- District offices

Address
- 124 Willow Drive Little Silver, Monmouth County, New Jersey, 07739 United States
- Coordinates: 40°19′58″N 74°02′29″W﻿ / ﻿40.332788°N 74.041401°W

District information
- Grades: pre-K to 8
- Superintendent: Eric Platt
- Business administrator: Caryn Anderson
- Schools: 2

Students and staff
- Enrollment: 776 (as of 2021–22)
- Faculty: 77.8 FTEs
- Student–teacher ratio: 10.0:1

Other information
- District Factor Group: J
- Website: www.littlesilverschools.org
| Ind. | Per pupil | District spending | Rank (*) | K-8 average | %± vs. average |
| 1A | Total Spending | $17,078 | 38 | $18,891 | −9.6% |
| 1 | Budgetary Cost | 12,657 | 20 | 14,159 | −10.6% |
| 2 | Classroom Instruction | 7,638 | 16 | 8,659 | −11.8% |
| 6 | Support Services | 1,965 | 35 | 2,167 | −9.3% |
| 8 | Administrative Cost | 1,469 | 30 | 1,547 | −5.0% |
| 10 | Operations & Maintenance | 1,337 | 24 | 1,612 | −17.1% |
| 13 | Extracurricular Activities | 107 | 53 | 104 | 2.9% |
| 16 | Median Teacher Salary | 60,465 | 35 | 61,136 |
Data from NJDoE 2014 Taxpayers' Guide to Education Spending. *Of K-8 districts with more than 750 students.
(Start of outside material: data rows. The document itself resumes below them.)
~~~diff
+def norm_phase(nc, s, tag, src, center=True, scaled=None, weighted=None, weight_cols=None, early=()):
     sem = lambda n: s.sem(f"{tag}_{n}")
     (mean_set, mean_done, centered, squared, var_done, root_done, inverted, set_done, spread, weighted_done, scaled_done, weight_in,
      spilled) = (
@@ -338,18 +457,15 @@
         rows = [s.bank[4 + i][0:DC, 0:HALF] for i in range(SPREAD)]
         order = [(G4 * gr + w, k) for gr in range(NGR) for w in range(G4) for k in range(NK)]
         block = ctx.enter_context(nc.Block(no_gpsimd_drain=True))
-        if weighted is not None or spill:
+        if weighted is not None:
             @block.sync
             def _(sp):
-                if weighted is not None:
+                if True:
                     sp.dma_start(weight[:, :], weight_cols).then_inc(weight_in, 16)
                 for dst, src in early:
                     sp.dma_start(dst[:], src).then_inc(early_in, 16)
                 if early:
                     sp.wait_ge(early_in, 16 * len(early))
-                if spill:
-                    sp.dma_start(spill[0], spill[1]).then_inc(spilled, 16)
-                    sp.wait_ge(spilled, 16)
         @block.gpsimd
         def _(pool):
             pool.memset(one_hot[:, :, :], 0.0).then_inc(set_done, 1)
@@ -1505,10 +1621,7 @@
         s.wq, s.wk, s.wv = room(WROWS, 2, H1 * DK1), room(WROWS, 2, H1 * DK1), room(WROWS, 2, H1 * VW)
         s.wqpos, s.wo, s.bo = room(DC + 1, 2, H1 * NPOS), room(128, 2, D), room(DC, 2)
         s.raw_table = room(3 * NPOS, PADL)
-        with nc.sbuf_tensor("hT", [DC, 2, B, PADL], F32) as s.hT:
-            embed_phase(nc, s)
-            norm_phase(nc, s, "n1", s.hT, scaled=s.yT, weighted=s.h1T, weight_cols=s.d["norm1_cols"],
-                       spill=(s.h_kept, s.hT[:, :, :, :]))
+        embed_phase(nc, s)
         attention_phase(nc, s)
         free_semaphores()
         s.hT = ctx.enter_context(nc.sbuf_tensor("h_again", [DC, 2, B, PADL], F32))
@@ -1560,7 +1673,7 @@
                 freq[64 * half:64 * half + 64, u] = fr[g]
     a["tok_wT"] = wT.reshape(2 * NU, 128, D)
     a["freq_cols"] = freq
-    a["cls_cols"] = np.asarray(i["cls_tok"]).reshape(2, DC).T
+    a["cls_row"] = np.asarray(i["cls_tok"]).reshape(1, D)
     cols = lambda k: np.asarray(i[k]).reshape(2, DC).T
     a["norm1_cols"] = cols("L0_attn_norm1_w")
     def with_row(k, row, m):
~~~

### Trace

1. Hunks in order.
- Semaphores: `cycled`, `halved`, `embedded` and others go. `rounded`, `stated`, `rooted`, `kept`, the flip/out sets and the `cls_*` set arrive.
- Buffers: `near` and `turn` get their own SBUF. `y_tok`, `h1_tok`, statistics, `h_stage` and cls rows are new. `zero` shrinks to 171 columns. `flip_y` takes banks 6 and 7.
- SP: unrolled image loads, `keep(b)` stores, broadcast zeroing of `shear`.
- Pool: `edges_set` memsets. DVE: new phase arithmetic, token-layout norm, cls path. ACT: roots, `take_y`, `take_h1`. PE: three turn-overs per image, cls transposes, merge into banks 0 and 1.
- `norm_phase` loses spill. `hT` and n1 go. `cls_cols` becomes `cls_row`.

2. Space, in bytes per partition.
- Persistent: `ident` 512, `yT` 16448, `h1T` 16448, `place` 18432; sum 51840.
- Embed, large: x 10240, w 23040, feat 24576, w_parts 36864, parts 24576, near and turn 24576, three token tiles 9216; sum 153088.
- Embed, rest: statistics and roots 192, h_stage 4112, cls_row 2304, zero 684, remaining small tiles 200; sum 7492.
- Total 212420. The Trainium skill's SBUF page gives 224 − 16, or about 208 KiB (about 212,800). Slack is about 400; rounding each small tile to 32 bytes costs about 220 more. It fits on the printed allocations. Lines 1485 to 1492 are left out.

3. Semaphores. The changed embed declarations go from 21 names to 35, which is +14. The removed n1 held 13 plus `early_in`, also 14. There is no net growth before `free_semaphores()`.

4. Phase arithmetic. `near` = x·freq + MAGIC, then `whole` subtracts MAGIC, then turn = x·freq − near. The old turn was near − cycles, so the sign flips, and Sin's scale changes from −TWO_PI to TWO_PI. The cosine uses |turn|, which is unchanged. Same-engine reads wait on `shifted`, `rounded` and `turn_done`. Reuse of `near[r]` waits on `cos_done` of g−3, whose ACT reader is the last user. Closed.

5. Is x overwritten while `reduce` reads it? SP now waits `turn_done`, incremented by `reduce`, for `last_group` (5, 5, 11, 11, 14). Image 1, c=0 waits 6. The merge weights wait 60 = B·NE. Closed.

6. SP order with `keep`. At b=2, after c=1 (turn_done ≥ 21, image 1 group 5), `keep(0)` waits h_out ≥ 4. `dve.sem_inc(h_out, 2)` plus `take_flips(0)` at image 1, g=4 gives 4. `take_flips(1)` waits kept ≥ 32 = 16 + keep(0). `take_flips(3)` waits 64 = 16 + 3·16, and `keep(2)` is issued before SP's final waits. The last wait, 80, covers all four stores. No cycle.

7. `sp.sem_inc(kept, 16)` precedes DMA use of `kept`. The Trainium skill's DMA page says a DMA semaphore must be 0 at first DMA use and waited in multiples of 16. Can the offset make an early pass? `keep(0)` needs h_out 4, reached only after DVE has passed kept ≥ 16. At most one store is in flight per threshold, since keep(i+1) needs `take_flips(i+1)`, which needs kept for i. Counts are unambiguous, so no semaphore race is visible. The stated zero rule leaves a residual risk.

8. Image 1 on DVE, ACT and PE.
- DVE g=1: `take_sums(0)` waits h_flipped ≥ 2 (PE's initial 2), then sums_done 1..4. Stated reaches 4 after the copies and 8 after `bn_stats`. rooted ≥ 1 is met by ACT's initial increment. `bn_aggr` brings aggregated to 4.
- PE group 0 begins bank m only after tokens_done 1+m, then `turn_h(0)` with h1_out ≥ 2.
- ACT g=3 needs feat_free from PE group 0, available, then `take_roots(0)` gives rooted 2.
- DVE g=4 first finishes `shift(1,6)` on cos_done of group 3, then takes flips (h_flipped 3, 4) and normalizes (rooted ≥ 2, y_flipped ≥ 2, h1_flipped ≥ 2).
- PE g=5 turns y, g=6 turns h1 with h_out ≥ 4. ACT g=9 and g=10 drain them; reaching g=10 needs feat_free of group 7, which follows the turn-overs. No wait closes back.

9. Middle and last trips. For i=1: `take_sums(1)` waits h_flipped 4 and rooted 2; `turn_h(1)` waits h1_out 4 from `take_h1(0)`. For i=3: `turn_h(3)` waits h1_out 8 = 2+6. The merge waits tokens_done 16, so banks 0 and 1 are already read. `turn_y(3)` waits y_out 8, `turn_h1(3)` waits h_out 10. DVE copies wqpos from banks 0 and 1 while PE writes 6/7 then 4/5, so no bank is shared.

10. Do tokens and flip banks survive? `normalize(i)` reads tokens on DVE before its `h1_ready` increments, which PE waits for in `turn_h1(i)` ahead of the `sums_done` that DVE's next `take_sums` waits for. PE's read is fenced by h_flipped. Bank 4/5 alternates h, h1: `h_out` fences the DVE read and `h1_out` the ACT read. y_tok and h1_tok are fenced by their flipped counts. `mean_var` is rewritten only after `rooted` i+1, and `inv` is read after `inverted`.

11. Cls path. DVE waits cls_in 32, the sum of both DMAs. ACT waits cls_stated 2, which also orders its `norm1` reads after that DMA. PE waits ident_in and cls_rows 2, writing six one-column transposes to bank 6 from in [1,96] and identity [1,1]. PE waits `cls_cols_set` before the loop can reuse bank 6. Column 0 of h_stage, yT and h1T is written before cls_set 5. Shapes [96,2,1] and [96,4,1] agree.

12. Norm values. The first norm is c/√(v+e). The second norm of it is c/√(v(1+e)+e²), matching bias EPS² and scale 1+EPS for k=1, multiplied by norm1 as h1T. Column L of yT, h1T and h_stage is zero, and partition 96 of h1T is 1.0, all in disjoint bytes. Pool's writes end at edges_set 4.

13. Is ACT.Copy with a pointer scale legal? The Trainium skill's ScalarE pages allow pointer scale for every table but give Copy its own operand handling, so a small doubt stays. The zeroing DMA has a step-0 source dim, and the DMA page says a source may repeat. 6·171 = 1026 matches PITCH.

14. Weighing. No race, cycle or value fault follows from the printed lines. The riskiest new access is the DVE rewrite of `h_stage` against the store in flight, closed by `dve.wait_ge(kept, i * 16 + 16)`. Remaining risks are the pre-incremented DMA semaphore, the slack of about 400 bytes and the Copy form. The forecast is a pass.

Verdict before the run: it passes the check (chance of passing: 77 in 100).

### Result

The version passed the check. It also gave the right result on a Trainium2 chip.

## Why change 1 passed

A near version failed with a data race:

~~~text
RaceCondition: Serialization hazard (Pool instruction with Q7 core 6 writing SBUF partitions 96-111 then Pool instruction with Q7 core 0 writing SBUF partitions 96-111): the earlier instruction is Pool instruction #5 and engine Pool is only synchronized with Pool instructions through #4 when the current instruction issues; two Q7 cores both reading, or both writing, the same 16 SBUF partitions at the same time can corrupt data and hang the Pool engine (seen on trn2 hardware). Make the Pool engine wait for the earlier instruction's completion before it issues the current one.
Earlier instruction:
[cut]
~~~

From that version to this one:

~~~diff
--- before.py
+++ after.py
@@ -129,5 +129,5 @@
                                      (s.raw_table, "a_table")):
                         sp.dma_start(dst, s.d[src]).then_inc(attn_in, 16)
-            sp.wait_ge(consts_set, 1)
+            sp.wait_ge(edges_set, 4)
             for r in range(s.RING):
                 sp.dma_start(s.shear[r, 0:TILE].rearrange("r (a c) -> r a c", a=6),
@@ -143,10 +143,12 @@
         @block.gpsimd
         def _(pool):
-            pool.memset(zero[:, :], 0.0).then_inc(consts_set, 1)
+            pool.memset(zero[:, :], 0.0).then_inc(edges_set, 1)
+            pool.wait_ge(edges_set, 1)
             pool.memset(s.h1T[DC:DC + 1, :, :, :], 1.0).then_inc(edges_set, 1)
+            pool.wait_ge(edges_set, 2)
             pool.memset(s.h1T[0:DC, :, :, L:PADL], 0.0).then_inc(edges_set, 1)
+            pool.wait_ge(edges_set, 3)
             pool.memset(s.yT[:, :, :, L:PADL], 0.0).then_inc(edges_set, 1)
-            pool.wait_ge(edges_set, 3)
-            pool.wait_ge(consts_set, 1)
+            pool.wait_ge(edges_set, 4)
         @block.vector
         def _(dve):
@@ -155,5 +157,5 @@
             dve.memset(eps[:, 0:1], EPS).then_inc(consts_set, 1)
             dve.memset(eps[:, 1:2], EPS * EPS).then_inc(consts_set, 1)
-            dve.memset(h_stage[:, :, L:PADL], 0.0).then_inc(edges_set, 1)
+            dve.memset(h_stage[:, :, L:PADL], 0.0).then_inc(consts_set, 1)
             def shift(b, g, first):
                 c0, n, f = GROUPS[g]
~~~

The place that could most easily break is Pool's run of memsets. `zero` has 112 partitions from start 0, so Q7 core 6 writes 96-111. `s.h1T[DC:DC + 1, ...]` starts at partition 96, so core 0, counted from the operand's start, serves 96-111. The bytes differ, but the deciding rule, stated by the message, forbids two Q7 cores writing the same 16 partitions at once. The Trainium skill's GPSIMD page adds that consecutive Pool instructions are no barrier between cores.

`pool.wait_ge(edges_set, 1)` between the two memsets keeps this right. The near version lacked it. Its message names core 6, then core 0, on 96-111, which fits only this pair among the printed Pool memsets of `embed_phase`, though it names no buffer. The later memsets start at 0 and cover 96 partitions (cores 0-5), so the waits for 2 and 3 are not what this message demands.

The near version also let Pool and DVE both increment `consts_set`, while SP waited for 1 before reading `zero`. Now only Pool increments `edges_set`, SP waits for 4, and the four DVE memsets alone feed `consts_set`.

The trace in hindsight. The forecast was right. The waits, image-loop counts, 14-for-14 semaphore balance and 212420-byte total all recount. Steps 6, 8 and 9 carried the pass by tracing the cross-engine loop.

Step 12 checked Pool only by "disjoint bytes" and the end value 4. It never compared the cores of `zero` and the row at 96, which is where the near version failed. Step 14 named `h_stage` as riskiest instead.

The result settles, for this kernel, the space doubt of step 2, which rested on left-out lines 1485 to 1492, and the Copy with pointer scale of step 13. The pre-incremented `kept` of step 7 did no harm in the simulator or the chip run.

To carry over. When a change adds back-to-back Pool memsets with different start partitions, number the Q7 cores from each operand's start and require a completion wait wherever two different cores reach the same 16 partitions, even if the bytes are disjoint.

Lowest spending=1; Highest=84

= Little Silver School District =

Public school district in Monmouth County, New Jersey, US

The Little Silver School District is a community public school district that serves students in pre-kindergarten through eighth grade from Little Silver, in Monmouth County, in the U.S. state of New Jersey.

As of the 2021–22 school year, the district, comprised of two schools, had an enrollment of 776 students and 77.8 classroom teachers (on an FTE basis), for a student–teacher ratio of 10.0:1.

The district is classified by the New Jersey Department of Education as being in District Factor Group "J", the-highest of eight groupings. District Factor Groups organize districts statewide to allow comparison by common socioeconomic characteristics of the local districts. From lowest socioeconomic status to highest, the categories are A, B, CD, DE, FG, GH, I and J.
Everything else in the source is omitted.